Plus, we’re not that scared anymore. As our environment improves, progressives are impelled to ratchet up the talk of catastrophic disasters. We perpetually hear about new threats that never seem to materialize (unless you actually believe every weather event is new to our generation and due to climate change). And as the fearmongering becomes more far-fetched, the accusations become more hysterical, and the deadlines for action keep being pushed right over the horizon, fewer people seem to really care.

Two Options for Democrats

So how do you win people over? I’m not sure. Shutting down debate doesn’t help, though. You’ll notice there is no debate, just a volley of allegations. Environmentalists attempt to destroy the careers of scientists who diverge from the consensus.

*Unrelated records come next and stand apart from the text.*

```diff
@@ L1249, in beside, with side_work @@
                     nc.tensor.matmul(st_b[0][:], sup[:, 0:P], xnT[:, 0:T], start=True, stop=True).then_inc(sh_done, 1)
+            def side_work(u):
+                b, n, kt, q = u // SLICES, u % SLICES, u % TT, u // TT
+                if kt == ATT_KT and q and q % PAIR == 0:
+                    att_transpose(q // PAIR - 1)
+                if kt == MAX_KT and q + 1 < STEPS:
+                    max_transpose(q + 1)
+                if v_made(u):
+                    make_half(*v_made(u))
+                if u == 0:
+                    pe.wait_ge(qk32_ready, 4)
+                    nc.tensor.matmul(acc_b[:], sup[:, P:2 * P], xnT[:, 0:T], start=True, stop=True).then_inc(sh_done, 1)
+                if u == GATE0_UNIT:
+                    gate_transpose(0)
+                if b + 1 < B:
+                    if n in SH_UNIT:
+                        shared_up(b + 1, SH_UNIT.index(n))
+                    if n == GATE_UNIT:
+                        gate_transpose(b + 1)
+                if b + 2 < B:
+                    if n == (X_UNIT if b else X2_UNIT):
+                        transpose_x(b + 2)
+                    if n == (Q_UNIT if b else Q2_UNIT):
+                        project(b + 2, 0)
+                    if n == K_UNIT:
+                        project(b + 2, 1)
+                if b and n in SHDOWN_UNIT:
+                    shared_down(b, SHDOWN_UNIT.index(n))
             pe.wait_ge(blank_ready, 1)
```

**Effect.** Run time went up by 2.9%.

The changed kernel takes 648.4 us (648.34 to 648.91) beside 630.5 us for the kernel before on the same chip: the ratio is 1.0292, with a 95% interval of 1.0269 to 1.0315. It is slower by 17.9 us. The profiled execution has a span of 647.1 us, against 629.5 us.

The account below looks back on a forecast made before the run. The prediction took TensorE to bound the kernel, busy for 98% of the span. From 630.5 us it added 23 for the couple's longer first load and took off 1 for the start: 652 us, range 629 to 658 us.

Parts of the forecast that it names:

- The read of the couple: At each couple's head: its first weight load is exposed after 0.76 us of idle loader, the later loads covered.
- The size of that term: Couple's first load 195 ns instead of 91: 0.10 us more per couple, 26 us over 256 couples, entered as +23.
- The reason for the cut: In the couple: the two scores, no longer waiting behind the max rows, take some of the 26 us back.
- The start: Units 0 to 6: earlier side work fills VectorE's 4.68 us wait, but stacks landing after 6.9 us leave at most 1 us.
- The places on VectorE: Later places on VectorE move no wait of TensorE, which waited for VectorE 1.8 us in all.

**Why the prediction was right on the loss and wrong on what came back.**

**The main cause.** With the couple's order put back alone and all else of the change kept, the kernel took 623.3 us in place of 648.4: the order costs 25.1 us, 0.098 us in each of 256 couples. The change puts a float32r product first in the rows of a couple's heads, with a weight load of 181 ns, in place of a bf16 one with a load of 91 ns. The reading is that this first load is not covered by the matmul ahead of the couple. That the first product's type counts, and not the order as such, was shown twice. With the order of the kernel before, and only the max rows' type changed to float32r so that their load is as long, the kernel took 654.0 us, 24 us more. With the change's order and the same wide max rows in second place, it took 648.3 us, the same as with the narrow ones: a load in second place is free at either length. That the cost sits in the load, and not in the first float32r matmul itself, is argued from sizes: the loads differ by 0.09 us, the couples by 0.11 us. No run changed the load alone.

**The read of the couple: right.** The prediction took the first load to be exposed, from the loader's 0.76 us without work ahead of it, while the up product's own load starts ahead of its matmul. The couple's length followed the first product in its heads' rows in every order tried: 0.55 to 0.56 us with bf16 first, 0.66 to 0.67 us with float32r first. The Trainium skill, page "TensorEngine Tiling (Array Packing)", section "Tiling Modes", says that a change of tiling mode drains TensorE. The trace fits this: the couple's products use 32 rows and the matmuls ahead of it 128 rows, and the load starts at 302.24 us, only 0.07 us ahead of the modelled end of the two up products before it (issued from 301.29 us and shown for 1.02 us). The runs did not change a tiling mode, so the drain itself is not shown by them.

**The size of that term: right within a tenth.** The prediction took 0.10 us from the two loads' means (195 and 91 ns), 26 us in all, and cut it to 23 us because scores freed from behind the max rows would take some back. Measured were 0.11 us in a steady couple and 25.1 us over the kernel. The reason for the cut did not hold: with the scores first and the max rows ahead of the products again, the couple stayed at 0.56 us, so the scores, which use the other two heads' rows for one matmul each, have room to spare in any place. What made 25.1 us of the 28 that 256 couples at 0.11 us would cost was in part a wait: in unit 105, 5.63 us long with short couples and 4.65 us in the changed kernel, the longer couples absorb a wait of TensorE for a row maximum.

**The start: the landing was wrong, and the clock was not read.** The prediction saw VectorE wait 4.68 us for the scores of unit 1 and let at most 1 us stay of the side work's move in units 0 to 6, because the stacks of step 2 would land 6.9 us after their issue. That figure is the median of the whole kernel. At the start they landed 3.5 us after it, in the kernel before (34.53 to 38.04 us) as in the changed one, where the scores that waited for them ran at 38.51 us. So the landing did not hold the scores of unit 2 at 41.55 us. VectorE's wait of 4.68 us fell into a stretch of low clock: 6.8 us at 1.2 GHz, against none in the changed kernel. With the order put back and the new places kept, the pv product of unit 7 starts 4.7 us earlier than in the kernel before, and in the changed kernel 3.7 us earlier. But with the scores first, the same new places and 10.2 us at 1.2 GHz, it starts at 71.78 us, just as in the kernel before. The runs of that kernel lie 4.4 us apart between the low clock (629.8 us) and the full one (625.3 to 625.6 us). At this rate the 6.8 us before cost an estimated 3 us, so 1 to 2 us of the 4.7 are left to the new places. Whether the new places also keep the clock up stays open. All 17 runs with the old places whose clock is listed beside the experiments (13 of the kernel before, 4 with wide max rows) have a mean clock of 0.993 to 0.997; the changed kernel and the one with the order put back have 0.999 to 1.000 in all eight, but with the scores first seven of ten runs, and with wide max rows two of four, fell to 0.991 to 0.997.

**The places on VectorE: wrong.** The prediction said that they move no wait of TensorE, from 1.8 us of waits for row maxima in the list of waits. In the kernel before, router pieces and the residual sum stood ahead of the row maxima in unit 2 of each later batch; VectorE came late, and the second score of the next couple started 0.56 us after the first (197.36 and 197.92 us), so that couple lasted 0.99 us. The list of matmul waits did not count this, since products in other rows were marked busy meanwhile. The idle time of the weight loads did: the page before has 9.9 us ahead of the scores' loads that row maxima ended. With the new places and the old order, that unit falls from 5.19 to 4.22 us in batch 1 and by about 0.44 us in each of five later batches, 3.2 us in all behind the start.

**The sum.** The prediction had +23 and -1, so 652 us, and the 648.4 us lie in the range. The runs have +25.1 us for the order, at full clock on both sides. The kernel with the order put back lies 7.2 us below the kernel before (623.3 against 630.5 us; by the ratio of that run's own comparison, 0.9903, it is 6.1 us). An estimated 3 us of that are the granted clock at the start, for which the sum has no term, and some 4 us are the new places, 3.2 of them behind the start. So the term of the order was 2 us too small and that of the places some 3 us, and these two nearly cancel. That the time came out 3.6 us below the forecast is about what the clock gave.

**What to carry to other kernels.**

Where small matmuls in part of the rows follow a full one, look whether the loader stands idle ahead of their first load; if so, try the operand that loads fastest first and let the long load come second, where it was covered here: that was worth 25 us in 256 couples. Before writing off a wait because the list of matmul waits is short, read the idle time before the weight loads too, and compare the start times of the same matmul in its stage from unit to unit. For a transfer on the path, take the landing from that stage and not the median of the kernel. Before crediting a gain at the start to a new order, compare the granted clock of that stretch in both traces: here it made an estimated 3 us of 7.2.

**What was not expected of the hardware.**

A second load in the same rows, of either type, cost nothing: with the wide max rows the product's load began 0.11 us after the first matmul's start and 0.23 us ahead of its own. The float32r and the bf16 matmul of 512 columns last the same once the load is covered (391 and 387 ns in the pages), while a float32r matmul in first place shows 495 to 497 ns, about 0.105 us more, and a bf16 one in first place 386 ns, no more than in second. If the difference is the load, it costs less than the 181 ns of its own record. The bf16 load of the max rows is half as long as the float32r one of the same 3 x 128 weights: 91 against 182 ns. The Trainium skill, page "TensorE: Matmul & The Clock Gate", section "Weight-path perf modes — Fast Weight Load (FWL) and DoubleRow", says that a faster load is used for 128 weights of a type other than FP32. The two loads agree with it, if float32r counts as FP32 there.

If you’re a liberal who questions the constitutionality of the White House’s rule by edict, you’re oil-drenched sellout, too. The debate is over, even though there are a broad range of opinions among scientists about how dangerous climate change is, how much man has to do with it, and how we should deal with it. By declaring the conversation over, you’re done trying to convince anyone. If you’re an environmentalist, can you really afford to be doing that?

It depends, I guess. The static polls are a pretty devastating indictment of effectiveness of the environmental movement, yes. But it also speaks to the contention that environmental policies are a political winner for the Left. Ask yourself: when was the last time a candidate lost because he or she wasn’t gung ho enough about artificially inflating gas prices?

So if you haven’t been able to win over the public over in 25 years of intense political and cultural pressure, you are probably down to two options: You can revisit your strategy, open debate to a wide range of ideas, accept that your excited rhetoric works on a narrow band of the Americans (in any useful political sense), and live with the reality that most people have no interest in surrendering prosperity. Or, you can try to force people to do what you want. 

Democrats, it seems, are going to give the latter another try.